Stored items
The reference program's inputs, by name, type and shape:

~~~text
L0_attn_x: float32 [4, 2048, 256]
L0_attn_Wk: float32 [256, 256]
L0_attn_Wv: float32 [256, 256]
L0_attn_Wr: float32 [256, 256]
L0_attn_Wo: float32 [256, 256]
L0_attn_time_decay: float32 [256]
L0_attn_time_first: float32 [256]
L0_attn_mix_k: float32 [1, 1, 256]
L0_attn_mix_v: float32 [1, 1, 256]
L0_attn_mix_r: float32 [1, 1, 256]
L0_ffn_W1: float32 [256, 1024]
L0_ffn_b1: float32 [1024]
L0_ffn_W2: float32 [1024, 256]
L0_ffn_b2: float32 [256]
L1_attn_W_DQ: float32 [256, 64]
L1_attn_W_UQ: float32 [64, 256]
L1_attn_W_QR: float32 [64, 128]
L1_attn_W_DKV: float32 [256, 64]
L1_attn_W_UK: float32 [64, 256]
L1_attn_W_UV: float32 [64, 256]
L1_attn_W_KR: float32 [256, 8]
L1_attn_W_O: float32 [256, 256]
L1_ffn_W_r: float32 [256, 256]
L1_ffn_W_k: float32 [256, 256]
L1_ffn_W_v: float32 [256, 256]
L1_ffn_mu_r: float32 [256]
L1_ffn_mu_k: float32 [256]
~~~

...

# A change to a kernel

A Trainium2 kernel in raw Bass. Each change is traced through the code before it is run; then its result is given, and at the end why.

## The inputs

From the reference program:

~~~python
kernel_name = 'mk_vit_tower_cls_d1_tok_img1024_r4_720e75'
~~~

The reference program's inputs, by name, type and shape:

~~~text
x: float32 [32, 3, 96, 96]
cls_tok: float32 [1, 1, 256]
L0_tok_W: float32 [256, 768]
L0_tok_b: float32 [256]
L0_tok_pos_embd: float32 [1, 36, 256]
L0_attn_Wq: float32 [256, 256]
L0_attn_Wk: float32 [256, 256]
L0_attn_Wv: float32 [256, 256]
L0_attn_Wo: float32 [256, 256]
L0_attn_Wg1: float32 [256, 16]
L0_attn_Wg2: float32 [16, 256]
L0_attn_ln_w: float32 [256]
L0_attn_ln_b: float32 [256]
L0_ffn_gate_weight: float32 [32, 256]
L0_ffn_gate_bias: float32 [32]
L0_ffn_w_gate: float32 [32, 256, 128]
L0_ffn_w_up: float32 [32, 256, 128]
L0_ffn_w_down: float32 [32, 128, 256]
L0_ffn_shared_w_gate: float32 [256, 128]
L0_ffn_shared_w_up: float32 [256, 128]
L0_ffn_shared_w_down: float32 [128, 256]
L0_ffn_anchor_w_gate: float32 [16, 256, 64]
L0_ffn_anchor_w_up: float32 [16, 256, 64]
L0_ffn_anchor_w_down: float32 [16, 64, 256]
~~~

ABOUT THIS TASK: Show all lines above that contain "change".

EXERCISE RESPONSE:
# A change to a kernel
A Trainium2 kernel in raw Bass. Each change is traced through the code before it is run; then its result is given, and at the end why.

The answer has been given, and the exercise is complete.